Task to carry out: Looking at the records below, state how many lines include the string "reference" and add nothing further.
*** Opening Task inputs ***
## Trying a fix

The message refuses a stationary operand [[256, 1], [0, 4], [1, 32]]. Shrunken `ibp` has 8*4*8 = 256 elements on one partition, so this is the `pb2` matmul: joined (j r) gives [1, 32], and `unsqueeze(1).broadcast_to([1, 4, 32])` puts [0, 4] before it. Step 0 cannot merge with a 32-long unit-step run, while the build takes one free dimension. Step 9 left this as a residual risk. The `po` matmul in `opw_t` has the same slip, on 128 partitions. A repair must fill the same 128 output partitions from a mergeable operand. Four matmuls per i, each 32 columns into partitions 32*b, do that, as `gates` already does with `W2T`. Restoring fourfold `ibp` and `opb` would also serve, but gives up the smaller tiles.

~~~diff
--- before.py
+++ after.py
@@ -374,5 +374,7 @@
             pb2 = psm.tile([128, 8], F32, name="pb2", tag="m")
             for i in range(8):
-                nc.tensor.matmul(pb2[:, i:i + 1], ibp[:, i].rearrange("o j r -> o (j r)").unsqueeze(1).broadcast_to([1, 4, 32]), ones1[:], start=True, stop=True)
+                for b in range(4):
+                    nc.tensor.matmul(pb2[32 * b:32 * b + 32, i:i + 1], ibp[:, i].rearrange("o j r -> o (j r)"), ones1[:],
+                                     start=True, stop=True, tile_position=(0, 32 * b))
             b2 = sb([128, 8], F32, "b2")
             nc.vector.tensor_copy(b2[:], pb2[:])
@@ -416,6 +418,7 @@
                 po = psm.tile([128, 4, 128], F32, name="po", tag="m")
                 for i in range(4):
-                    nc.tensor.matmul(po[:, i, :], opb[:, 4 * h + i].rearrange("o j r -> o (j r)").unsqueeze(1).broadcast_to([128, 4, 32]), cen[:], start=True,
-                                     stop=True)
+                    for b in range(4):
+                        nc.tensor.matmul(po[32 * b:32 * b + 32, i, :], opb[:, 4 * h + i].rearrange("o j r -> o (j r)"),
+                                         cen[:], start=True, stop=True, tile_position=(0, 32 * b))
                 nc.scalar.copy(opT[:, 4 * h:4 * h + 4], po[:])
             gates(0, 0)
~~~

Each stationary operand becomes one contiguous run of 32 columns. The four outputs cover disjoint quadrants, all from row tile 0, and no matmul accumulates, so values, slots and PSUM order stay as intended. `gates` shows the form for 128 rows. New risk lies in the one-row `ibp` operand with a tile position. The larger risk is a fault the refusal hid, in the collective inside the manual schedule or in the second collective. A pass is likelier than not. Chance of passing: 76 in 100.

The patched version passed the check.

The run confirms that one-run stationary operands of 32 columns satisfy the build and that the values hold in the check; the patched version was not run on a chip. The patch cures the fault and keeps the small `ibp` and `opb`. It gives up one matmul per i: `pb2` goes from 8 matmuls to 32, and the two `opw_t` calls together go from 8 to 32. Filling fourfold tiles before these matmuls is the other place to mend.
*** Closing Task inputs ***
*** Opening Task inputs ***
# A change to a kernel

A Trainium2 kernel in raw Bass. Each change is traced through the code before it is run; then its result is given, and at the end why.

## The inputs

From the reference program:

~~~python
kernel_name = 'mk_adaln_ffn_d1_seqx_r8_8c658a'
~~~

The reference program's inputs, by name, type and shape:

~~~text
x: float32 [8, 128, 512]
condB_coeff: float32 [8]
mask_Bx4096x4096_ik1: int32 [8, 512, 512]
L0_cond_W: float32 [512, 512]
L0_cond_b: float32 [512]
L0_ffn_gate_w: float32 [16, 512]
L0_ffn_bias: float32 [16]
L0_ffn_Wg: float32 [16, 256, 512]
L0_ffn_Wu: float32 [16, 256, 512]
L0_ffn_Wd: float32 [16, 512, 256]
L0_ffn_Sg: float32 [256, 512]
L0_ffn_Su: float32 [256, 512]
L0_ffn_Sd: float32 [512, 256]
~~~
*** Closing Task inputs ***
Answer section: 2